Não me é permitido visitar o andar superior, tenho acesso apenas ao subsolo. Tem muitas putas neste lugar, o que a princípio poderia ser uma vantagem. O problema é que as putas aqui do inferno têm, todas elas, a cara da Vanessa Vanelli, não importa como elas foram em vida. Por isso é que é o inferno. O máximo que eu consigo fazer é conversar e, pelo que pude apurar, as que aqui estão foi porque mandavam outras colegas no lugar, cobravam adiantado, faziam hora de 50 minutos, esmeravam-se no PPP e exigiam adicional para tocar o lado B do disco. Merecido.
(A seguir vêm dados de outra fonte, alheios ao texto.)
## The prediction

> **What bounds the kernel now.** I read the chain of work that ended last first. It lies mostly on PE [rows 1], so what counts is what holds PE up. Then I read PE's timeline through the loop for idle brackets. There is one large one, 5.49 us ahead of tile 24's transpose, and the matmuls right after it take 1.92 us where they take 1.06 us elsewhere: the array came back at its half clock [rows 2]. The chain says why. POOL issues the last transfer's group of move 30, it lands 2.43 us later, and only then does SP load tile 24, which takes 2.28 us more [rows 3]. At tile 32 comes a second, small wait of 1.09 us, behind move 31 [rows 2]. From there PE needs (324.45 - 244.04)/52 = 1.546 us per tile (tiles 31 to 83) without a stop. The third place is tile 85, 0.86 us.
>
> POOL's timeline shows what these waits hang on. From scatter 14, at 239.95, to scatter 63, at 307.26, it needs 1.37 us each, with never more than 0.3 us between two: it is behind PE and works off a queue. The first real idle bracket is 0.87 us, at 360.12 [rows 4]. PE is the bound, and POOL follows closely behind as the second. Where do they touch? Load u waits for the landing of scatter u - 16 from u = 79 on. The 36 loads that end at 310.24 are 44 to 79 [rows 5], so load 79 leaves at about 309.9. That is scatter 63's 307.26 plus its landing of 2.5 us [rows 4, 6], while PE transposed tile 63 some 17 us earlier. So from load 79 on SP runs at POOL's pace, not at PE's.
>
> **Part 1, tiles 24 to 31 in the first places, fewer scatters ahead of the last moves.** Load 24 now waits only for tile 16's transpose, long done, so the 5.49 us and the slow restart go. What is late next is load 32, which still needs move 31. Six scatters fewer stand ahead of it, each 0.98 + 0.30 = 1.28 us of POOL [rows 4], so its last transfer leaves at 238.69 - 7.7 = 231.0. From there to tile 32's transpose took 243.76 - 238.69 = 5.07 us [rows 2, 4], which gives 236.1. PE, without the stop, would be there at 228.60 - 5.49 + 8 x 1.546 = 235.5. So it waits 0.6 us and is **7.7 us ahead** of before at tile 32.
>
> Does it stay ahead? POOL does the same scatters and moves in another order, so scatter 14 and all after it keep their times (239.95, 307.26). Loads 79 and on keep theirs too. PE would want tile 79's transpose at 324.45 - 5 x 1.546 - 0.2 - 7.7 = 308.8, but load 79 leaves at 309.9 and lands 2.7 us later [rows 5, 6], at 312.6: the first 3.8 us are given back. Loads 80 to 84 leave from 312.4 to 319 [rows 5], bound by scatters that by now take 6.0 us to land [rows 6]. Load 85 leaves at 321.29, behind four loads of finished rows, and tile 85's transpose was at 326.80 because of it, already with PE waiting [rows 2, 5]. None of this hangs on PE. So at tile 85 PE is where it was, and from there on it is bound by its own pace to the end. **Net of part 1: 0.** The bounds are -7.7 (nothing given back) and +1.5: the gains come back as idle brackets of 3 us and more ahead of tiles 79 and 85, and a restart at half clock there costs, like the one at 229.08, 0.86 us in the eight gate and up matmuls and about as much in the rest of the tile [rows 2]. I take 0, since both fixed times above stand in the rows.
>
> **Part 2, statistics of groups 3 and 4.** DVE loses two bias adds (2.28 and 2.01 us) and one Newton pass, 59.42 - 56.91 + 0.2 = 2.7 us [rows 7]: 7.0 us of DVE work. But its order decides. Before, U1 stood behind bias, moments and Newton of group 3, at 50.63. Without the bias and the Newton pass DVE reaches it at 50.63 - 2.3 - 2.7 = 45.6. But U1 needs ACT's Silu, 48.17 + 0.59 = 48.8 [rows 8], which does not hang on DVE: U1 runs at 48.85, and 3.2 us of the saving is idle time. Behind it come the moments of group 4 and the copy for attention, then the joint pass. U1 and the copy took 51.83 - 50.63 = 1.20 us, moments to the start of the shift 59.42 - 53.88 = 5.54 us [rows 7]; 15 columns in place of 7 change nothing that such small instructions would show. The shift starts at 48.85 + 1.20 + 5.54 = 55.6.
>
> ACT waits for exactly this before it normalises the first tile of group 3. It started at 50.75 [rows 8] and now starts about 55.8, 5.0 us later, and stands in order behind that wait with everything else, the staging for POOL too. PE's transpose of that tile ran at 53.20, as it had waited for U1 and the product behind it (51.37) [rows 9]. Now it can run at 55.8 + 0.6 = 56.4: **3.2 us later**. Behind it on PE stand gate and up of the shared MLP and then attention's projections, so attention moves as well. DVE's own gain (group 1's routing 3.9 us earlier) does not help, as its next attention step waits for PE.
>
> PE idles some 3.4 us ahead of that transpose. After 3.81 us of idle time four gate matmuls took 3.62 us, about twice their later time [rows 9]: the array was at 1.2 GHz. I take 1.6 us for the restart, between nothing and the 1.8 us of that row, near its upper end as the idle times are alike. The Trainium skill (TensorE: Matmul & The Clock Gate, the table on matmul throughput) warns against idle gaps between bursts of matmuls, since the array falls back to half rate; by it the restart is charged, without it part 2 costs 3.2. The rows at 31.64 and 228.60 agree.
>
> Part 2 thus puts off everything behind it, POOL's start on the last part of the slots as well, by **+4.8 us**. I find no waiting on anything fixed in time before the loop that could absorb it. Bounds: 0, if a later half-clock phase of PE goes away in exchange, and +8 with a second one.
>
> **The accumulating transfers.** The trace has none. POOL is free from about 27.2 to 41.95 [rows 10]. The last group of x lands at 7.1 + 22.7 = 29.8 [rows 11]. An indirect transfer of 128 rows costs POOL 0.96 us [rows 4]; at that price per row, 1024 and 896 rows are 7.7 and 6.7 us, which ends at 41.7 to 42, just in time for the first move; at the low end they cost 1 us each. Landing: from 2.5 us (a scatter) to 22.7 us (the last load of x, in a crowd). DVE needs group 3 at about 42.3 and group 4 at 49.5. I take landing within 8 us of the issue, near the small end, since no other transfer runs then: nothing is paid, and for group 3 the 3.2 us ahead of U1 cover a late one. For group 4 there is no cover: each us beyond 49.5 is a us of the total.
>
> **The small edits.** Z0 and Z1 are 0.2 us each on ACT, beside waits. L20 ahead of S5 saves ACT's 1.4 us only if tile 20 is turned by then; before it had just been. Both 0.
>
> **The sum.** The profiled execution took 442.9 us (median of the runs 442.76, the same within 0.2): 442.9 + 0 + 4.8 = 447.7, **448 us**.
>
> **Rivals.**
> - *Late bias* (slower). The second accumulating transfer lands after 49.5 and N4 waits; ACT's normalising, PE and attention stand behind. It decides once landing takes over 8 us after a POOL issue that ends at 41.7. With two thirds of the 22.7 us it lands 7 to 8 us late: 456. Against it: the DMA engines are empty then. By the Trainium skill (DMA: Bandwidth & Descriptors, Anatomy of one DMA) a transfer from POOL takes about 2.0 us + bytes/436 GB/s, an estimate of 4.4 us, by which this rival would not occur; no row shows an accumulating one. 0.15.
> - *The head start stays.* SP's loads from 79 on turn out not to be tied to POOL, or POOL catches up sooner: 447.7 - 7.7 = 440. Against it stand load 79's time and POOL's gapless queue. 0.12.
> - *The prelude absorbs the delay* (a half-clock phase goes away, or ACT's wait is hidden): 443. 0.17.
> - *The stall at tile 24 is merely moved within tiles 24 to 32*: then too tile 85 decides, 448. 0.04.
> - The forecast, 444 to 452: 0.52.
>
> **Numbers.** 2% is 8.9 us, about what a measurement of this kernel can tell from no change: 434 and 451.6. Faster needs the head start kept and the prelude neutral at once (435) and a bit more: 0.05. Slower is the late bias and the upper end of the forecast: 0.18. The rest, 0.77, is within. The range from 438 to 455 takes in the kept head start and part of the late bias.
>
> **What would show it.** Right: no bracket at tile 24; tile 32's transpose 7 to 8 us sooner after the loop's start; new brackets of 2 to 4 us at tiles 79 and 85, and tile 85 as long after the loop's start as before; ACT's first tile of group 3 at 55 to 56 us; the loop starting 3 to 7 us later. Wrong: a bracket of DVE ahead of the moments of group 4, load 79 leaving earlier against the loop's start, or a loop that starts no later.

A vantagem de morar por aqui e este é meu consolo, é o fato de encontrar muita gente que me criticava e irritava, hoje são colegas de desventuras. O que tem de pastores evangélicos, padres, beatas, motoboys, deputados, senadores, cantores de axé/sertajenos/pagode, atendentes de telemarketing é uma enormidade. Disse-me o Dr. Coisa Ruim, meu chefe, que eles ao mesmo tempo que pagam penitência, são instrumentos do castigo Divino aos outros moradores. Não fosse isto suficiente, na televisão daqui só passam programas policiais vespertinos, “Fala que eu te escuto”, “shoptime”, jogos do Íbis e do Arapiraca, horário eleitoral gratuito e discursos políticos de Fidel Castro, Hugo Chaves, George W. Bush e Leonid Brejnev. Os do Brejnev ninguém entende, mas o castigo é ficar olhando a cara dele.
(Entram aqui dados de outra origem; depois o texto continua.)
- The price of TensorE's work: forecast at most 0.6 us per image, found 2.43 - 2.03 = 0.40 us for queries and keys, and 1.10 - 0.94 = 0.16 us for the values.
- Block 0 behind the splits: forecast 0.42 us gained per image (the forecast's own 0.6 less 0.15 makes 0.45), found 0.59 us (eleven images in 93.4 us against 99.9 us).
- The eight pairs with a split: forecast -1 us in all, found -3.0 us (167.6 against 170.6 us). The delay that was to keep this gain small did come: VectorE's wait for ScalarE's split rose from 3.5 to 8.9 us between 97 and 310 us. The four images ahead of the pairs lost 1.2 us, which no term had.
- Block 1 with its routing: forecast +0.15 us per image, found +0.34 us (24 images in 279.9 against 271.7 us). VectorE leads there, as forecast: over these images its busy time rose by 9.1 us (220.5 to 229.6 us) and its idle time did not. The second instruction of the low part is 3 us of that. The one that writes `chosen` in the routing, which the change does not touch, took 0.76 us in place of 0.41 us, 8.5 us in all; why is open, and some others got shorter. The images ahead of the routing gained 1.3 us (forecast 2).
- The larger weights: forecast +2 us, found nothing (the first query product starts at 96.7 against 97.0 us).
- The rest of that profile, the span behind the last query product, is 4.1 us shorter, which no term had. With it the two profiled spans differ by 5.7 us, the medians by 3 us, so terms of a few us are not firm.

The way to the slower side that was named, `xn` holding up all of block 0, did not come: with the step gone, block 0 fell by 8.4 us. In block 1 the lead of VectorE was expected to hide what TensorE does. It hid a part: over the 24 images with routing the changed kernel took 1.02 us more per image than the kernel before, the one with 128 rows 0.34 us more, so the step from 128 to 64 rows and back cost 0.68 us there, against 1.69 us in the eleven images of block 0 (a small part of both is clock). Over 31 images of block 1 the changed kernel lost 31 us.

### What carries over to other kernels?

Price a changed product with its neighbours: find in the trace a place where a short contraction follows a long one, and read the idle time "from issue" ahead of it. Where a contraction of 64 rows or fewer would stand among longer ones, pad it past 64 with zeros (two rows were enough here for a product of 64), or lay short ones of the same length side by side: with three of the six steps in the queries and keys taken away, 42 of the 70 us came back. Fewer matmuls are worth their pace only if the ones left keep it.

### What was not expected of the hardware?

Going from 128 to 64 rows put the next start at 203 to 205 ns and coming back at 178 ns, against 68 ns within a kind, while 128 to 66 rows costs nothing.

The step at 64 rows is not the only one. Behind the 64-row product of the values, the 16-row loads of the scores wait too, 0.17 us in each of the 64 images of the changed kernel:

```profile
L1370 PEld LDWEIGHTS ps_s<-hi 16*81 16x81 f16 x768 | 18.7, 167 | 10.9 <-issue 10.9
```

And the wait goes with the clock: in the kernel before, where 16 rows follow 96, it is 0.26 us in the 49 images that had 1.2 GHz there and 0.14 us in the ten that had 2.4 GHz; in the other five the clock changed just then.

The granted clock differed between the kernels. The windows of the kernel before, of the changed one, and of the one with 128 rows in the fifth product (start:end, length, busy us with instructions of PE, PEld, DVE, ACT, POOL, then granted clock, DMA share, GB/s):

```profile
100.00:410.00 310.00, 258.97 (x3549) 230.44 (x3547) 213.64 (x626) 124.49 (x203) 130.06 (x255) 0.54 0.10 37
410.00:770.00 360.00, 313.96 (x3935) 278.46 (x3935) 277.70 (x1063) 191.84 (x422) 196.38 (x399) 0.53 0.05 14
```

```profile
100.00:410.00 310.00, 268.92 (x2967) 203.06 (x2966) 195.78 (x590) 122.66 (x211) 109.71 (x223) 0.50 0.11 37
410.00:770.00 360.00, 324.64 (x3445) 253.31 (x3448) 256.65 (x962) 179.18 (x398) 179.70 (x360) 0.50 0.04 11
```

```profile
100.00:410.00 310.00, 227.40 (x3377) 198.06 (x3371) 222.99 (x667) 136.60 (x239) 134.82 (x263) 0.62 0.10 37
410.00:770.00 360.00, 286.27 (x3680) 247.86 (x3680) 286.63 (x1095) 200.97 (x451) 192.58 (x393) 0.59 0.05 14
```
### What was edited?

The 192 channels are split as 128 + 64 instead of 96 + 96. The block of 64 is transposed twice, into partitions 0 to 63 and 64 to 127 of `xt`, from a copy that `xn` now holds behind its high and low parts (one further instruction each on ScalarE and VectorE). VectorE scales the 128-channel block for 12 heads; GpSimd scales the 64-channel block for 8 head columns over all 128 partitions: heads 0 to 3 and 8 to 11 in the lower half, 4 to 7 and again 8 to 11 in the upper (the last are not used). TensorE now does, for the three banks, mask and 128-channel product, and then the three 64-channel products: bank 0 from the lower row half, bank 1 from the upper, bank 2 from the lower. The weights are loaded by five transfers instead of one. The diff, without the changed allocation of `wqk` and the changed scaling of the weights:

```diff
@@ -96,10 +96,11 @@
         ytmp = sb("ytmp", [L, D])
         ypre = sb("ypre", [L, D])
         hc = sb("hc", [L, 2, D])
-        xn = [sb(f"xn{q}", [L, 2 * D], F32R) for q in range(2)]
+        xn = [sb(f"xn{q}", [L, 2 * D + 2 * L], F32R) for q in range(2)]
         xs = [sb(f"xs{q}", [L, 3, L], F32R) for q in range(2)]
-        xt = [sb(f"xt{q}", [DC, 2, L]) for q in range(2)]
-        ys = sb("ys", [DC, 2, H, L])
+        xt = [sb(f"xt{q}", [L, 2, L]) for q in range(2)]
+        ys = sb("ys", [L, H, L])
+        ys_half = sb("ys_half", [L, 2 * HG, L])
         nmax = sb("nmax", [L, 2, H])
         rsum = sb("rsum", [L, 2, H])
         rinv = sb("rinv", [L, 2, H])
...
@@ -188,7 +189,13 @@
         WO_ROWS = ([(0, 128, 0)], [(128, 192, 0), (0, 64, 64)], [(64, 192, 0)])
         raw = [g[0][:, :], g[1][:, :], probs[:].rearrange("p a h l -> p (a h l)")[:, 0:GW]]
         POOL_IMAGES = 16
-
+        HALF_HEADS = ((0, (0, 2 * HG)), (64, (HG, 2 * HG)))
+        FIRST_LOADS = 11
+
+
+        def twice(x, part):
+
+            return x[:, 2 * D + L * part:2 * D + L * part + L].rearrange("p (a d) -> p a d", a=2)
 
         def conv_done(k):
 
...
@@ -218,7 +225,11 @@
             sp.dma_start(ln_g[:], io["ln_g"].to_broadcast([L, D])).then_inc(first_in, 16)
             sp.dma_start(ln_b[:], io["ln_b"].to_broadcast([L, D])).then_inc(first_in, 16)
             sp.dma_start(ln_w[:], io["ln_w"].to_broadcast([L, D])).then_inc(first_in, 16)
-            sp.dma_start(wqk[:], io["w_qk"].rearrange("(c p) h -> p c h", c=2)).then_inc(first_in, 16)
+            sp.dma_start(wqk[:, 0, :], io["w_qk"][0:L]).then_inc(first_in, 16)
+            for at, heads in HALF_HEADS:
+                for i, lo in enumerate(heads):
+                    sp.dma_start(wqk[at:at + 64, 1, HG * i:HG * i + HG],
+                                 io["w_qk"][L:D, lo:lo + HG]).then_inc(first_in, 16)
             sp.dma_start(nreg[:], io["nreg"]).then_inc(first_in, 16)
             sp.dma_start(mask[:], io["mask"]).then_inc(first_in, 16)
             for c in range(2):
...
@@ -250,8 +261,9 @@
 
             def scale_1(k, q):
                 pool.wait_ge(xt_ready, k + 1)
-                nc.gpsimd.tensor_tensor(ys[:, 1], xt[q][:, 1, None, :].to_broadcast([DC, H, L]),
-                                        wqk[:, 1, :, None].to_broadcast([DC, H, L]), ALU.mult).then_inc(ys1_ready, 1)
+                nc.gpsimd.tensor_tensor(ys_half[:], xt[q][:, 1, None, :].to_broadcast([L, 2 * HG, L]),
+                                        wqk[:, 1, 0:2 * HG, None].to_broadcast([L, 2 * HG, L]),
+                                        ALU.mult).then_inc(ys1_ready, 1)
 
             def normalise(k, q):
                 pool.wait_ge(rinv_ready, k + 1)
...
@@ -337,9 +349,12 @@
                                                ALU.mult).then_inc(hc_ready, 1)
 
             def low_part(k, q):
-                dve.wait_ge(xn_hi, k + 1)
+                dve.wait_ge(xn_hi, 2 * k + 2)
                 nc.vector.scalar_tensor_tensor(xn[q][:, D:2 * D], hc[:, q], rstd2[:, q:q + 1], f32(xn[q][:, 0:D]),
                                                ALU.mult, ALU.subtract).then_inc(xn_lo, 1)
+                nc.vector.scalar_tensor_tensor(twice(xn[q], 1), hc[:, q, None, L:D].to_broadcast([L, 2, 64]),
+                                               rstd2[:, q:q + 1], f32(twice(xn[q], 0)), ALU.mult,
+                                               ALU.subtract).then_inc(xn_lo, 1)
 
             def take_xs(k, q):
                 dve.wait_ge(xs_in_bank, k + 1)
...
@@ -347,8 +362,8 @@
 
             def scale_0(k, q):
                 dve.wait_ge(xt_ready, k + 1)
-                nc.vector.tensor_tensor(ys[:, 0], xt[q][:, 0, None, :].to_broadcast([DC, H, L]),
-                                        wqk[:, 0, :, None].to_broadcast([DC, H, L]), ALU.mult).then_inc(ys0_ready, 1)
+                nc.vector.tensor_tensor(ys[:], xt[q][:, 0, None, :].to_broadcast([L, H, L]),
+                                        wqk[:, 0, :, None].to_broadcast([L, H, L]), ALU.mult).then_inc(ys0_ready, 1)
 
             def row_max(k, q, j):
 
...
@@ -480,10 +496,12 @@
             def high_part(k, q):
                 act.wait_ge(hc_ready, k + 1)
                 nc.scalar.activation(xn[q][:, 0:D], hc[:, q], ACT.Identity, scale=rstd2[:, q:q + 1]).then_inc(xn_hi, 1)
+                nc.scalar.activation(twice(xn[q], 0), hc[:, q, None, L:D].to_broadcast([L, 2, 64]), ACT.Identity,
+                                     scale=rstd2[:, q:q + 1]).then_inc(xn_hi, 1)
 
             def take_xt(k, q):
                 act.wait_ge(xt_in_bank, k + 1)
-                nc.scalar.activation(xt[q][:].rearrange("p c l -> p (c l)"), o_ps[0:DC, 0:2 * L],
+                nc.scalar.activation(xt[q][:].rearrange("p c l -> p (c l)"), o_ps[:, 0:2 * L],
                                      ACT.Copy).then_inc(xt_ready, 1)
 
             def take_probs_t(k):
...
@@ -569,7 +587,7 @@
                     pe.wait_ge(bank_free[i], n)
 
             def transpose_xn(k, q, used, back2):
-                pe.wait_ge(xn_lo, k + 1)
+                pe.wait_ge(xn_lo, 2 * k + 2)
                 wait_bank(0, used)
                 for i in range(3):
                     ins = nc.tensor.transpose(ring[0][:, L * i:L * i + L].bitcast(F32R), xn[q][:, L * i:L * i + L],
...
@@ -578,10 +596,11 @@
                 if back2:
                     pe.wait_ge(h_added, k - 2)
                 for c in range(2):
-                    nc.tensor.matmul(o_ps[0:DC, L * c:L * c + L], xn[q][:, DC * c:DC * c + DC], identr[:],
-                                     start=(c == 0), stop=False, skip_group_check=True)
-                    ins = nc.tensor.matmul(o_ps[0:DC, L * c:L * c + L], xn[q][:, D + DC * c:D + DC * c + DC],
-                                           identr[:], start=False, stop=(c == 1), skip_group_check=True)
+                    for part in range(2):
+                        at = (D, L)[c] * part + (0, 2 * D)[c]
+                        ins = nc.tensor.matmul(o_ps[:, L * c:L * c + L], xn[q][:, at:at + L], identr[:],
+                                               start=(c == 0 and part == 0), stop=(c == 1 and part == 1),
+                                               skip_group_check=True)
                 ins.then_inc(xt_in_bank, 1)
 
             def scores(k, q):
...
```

Se precisamos ir a algum lugar, somente podemos utilizar a frota de Fiat 147 a álcool, com o rádio chiando em uma estação em que o Pastor Davi Miranda faz um exorcismo com tradução simultânea para o espanhol.
Realmente, o inferno não é fácil e às vezes chego a rezar a Deus para me tirar deste lugar e me levar ao menos para o purgatório. Segundo alguns anjos missionários que aparecem aqui de vez em quando para resgatar algumas almas regeneradas, isso é um bom sinal, pois assim se alcança a purificação.
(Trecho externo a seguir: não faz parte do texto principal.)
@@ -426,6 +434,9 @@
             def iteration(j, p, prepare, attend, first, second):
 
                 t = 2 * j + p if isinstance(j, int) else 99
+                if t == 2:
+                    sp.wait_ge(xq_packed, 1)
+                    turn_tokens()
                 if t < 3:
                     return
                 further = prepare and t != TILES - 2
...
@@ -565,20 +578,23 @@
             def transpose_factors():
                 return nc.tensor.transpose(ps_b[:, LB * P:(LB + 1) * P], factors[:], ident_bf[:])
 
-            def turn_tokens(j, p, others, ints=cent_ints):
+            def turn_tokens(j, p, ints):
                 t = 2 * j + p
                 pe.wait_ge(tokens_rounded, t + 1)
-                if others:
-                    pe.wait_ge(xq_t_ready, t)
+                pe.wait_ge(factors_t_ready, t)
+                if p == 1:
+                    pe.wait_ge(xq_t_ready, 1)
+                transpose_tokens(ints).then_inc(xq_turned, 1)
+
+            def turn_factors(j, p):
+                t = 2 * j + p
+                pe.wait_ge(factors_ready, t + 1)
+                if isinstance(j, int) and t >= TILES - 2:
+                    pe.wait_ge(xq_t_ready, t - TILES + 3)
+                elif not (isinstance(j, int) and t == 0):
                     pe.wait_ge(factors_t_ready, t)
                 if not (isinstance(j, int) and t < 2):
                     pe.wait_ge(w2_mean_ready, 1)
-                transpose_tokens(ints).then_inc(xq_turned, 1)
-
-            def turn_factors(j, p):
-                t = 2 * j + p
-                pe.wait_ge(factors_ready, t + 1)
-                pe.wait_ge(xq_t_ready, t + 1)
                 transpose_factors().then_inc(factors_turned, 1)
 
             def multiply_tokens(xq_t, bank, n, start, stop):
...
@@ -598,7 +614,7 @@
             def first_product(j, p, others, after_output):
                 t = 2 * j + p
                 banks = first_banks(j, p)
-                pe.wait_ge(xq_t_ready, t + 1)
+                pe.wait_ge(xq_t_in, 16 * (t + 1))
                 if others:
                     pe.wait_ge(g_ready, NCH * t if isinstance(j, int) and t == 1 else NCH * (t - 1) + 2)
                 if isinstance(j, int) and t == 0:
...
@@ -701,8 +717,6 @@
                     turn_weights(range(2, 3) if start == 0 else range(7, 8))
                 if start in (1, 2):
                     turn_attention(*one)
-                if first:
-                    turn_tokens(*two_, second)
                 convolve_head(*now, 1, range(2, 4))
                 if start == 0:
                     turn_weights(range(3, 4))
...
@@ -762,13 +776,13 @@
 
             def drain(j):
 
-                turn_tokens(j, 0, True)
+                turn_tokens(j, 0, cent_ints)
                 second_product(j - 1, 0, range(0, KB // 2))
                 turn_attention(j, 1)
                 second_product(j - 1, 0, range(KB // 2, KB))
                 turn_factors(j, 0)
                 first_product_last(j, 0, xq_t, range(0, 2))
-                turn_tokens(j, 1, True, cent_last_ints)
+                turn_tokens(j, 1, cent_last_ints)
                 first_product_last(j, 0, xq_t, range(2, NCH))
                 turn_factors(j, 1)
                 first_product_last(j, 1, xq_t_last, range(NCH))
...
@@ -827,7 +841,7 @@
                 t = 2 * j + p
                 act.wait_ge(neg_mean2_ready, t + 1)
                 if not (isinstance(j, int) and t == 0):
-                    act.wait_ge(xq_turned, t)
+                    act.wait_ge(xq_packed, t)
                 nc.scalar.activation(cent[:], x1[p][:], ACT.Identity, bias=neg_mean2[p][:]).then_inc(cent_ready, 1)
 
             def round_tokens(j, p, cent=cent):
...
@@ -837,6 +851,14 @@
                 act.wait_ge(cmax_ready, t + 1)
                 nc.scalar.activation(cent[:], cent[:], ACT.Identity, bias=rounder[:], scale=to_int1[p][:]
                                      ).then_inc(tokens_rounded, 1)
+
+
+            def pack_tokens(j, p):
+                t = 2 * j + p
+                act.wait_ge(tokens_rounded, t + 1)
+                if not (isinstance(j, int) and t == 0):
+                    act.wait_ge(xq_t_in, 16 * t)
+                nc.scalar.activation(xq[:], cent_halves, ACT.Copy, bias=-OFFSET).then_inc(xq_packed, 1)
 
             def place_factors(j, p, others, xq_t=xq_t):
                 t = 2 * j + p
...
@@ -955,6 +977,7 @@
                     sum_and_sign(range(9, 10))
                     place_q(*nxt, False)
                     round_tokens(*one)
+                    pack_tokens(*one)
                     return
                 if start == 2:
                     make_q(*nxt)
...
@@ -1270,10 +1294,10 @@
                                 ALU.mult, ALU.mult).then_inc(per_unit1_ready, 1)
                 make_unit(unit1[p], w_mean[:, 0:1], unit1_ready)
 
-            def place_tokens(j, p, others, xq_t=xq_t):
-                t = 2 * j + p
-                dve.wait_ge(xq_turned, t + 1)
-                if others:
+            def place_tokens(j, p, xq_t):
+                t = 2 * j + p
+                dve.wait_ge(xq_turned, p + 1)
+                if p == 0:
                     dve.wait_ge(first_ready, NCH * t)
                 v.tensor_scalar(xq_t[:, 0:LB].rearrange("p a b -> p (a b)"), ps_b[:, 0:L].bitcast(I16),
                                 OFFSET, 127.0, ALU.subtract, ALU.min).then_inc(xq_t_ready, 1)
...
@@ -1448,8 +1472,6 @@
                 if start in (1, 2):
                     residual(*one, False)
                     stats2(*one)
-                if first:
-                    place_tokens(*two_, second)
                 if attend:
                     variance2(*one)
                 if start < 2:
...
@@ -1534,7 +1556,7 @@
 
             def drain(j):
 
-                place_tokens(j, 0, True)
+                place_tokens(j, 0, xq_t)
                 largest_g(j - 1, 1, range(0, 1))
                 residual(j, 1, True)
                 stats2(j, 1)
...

Às vezes tenho uma folga e volto para meu túmulo, mas quando chego por lá a Bebeloira está sempre sapateando em cima da laje, gritando “bem feito!”. Um dia esta merda desaba. Já tentei até tirar partido disto e dizer ao pessoal que registra a contagem regressiva para a redenção, que as visitas dela contam como tempo de purgação dos pecados, mas os cretinos me disseram que as visitas dela ou a ela contam tempo apenas para ingressar no inferno. Assim não dá, eu, um morto, sendo obsediado por uma viva! Nunca imaginei que meu inferno pessoal pudesse ser tão contundente!
Porém, há horas em que eu tenho folga. Ocorreu que num desses momentos revigorantes, ouvia eu o radinho de pilha do coveiro, quando surgiu a notícia de que um assessor parlamentar do PT fora preso tentando embarcar com US$ 100,000.00 (cem mil dólares) na cueca. Revirei-me no túmulo.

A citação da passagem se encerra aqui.